• [What this task involves]:
Find the string "clip" in the data, and copy out each line that has it.

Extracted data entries
+++++

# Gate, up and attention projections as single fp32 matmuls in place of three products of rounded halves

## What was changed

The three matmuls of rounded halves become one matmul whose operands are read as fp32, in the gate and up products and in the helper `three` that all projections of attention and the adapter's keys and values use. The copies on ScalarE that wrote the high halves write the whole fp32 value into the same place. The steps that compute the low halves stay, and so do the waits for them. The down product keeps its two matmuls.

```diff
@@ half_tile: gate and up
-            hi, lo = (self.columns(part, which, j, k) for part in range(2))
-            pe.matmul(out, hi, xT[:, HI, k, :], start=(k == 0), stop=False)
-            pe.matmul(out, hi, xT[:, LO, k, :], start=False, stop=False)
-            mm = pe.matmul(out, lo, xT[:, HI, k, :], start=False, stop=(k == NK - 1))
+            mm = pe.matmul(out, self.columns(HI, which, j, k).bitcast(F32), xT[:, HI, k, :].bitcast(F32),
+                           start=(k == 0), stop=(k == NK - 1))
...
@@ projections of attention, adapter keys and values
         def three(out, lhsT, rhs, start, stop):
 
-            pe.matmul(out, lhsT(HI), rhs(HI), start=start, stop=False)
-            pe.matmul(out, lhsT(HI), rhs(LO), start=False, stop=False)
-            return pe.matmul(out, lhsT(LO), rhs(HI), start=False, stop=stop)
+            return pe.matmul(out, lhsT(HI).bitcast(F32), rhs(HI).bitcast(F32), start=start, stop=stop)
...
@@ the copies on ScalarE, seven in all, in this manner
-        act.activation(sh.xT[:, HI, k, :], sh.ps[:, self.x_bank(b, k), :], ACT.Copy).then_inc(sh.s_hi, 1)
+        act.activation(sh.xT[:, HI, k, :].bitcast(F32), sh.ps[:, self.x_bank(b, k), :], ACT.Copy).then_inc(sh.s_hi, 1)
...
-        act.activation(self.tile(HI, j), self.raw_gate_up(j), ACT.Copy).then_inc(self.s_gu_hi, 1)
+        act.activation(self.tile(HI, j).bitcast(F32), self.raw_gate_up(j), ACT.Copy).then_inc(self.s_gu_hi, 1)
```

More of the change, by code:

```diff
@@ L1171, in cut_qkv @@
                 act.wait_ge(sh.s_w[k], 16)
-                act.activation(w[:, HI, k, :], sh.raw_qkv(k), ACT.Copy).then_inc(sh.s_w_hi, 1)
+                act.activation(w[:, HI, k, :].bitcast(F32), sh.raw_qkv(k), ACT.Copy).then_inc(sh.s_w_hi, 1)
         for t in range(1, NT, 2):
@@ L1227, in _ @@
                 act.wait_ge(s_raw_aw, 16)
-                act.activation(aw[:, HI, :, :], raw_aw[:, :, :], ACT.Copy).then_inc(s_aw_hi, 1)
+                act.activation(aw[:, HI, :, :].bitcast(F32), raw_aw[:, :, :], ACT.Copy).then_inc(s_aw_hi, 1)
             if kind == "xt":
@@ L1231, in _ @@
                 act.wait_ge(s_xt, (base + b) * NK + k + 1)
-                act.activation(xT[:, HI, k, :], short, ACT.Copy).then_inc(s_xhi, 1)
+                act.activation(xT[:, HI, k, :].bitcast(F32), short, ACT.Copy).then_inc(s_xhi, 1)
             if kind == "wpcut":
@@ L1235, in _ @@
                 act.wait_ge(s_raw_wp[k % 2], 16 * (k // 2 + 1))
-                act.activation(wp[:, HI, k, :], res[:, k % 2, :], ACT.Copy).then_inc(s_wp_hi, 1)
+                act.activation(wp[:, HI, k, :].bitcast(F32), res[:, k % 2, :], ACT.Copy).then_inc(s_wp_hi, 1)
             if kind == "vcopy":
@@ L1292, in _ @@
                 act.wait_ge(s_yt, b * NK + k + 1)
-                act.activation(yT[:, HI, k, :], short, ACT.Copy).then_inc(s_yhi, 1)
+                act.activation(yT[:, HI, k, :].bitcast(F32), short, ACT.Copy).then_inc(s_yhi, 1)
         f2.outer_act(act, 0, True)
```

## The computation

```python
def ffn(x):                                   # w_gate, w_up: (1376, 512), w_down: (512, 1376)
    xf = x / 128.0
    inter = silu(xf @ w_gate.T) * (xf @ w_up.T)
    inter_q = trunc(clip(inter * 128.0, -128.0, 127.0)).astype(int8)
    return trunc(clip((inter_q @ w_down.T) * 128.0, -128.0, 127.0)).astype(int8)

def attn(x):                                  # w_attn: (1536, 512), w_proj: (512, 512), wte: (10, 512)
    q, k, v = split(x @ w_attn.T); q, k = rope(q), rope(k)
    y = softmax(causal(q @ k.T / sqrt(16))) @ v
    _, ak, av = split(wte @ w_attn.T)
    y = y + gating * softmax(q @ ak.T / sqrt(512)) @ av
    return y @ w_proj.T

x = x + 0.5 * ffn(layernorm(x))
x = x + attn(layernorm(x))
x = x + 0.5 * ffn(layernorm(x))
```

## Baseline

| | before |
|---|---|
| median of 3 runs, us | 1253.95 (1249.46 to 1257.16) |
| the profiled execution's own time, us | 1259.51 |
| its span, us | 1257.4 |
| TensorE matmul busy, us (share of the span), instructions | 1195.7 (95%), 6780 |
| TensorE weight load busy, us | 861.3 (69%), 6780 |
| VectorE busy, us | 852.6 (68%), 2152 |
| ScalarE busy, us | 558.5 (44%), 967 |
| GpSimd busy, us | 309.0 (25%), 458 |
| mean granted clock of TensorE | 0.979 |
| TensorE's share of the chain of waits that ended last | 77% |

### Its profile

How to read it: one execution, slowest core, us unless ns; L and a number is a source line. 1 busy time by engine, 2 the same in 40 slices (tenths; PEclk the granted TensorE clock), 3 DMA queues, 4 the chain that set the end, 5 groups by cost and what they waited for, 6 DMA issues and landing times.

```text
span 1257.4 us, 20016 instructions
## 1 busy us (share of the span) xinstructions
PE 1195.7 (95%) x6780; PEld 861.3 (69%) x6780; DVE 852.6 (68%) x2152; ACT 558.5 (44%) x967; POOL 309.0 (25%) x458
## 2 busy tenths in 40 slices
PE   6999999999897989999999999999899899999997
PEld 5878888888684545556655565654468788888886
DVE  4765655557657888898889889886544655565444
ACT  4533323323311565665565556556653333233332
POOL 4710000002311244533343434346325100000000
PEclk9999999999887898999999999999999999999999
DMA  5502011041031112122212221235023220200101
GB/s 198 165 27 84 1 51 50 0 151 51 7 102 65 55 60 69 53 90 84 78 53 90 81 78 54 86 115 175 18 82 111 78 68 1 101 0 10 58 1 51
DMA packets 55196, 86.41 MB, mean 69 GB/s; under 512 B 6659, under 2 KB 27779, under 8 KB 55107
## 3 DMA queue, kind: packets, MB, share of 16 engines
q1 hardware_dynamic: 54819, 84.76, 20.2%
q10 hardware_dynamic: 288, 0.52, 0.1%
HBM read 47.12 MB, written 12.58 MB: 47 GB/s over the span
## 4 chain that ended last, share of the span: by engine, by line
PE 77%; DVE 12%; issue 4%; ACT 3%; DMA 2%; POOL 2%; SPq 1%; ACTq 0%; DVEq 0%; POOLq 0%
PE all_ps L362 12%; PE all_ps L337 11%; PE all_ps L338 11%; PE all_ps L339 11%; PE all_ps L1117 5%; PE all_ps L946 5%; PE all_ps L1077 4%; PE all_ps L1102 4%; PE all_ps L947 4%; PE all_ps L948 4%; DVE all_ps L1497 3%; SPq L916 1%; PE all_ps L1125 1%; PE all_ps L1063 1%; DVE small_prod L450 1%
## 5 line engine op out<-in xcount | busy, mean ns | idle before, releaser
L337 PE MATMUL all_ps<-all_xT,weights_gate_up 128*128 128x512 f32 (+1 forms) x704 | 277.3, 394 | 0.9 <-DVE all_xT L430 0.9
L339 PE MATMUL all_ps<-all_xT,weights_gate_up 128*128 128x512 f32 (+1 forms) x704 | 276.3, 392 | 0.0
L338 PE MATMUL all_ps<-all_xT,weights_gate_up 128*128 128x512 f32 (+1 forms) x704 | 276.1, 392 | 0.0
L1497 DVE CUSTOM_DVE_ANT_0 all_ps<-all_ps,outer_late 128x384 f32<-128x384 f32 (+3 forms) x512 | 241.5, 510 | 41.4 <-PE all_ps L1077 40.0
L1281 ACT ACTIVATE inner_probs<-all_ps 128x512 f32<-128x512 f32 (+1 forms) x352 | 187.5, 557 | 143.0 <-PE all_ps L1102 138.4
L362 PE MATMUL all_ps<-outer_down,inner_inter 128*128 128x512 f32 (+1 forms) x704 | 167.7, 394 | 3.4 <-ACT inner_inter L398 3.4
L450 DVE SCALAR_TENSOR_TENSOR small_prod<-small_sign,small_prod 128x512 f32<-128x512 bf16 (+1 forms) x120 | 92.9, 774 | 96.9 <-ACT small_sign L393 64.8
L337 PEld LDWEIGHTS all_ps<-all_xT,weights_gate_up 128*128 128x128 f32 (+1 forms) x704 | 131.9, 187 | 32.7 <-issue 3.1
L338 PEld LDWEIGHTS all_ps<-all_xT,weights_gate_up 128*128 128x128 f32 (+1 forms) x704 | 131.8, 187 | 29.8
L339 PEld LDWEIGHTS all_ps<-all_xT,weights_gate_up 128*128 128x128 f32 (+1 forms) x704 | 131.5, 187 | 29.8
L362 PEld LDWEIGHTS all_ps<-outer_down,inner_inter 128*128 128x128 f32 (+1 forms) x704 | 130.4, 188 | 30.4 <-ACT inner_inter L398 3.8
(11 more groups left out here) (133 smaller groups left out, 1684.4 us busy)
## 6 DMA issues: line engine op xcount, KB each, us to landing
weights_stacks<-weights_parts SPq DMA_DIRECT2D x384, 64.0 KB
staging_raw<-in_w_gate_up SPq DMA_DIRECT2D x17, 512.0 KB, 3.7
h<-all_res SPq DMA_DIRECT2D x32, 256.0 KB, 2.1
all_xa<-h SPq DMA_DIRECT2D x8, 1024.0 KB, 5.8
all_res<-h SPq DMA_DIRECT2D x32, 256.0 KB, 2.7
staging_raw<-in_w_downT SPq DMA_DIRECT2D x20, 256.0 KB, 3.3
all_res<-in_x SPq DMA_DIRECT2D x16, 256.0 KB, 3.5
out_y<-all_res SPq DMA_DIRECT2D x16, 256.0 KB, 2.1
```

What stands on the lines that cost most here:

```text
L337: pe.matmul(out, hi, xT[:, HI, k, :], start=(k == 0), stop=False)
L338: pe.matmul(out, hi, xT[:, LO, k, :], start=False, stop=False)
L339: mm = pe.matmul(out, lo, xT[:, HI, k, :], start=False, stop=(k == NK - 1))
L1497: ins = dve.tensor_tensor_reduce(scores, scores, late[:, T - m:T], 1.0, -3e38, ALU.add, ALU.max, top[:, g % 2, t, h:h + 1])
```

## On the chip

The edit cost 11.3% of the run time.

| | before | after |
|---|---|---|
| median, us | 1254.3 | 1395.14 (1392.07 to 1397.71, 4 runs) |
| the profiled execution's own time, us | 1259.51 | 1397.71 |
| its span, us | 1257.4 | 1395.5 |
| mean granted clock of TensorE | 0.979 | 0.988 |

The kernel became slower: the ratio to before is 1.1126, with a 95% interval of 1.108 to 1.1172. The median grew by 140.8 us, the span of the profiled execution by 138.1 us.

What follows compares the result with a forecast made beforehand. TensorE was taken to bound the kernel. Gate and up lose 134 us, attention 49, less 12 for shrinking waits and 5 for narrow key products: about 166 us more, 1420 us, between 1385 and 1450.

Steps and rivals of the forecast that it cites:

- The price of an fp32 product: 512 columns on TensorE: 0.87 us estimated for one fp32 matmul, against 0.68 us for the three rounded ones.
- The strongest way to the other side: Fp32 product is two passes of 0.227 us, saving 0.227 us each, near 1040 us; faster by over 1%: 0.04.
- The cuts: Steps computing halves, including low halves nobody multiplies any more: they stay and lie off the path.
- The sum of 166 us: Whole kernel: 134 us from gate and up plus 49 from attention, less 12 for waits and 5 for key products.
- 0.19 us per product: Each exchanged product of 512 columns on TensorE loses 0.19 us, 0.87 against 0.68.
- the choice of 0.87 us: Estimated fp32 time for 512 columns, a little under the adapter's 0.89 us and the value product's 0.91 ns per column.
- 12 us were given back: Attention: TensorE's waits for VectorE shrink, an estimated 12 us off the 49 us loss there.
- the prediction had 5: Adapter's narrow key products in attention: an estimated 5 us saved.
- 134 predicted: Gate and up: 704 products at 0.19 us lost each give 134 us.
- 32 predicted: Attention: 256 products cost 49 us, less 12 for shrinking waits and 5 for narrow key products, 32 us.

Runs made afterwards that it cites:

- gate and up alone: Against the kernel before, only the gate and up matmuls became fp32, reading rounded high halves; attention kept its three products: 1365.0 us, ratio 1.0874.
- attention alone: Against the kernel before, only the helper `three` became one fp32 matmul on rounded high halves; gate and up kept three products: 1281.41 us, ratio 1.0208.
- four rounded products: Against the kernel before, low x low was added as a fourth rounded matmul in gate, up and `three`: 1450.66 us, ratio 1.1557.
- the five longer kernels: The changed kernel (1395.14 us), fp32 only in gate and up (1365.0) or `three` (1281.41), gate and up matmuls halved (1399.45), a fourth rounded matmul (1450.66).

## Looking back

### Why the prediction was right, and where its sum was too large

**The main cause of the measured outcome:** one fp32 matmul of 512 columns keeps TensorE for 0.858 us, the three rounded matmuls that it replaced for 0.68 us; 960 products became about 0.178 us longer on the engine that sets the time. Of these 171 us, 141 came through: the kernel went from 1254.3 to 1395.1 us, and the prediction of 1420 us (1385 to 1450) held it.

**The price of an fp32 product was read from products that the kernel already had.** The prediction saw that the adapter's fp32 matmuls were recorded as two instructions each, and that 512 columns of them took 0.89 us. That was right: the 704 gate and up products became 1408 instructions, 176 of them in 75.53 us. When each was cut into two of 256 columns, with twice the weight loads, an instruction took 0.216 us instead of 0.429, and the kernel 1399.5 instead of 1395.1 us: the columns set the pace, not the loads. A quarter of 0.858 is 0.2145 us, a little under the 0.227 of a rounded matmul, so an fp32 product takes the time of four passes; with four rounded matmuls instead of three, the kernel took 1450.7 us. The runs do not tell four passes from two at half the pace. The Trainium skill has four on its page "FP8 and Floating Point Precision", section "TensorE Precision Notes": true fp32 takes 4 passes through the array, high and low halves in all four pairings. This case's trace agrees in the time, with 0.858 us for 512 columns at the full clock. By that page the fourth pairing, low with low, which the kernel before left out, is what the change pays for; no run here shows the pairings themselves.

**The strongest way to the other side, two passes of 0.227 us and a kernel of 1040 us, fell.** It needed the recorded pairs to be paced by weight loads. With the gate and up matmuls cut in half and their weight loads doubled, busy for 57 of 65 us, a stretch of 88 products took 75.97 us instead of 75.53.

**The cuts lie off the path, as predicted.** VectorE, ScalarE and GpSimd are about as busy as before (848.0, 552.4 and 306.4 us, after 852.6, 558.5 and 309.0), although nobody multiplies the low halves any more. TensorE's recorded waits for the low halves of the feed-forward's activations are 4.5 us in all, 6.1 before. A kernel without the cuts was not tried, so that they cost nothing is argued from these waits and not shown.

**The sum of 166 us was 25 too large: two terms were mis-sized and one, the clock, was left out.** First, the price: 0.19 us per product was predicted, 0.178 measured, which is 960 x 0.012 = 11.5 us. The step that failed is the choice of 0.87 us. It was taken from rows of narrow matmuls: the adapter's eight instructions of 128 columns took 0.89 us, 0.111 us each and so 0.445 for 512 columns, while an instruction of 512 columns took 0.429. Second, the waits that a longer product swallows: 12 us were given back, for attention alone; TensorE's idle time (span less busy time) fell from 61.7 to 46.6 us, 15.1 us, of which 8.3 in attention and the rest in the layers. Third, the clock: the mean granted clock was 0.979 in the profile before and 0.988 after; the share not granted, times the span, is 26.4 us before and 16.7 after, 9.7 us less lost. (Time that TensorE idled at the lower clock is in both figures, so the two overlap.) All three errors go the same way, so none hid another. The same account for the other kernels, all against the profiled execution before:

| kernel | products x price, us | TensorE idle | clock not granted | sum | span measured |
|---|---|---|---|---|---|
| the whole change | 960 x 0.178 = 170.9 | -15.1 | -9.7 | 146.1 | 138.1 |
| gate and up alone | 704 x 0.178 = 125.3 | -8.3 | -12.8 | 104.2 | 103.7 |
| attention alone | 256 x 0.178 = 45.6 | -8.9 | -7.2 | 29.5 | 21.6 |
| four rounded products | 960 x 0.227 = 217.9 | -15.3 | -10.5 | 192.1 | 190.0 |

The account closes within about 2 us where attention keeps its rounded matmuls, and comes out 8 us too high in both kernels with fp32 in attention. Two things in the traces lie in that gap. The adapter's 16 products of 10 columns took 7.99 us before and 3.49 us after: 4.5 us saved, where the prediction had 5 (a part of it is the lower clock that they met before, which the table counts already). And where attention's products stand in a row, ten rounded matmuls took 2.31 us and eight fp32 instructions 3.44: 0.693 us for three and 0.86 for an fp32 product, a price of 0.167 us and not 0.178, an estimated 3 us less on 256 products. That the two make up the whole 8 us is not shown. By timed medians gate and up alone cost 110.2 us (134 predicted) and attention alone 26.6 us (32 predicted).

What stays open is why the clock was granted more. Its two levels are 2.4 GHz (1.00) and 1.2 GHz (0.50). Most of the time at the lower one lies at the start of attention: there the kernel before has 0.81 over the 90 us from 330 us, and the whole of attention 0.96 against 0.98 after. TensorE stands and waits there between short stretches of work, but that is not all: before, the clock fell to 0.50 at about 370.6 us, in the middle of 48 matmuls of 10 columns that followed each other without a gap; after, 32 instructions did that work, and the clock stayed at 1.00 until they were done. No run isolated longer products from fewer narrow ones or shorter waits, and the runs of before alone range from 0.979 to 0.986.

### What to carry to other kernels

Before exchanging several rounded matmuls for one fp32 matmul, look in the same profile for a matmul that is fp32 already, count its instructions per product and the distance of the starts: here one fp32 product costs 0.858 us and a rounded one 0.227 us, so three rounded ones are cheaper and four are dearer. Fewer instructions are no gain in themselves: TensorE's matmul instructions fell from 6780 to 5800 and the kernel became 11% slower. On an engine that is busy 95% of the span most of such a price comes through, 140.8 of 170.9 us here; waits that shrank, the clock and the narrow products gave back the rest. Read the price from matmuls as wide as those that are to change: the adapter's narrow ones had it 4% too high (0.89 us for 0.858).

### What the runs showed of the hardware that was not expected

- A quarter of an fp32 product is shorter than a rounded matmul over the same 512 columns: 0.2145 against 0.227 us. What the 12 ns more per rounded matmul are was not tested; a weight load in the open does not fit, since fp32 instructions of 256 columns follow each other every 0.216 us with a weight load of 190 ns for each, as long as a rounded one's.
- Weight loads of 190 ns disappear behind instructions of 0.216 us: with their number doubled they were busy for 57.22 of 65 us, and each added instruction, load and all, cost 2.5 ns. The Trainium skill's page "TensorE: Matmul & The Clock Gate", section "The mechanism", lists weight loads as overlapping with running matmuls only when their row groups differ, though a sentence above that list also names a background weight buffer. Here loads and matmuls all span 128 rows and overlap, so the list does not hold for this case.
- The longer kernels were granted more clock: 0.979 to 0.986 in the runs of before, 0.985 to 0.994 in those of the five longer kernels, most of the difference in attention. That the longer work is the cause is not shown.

+++++

• [Task response]:
    inter_q = trunc(clip(inter * 128.0, -128.0, 127.0)).astype(int8)
    return trunc(clip((inter_q @ w_down.T) * 128.0, -128.0, 127.0)).astype(int8)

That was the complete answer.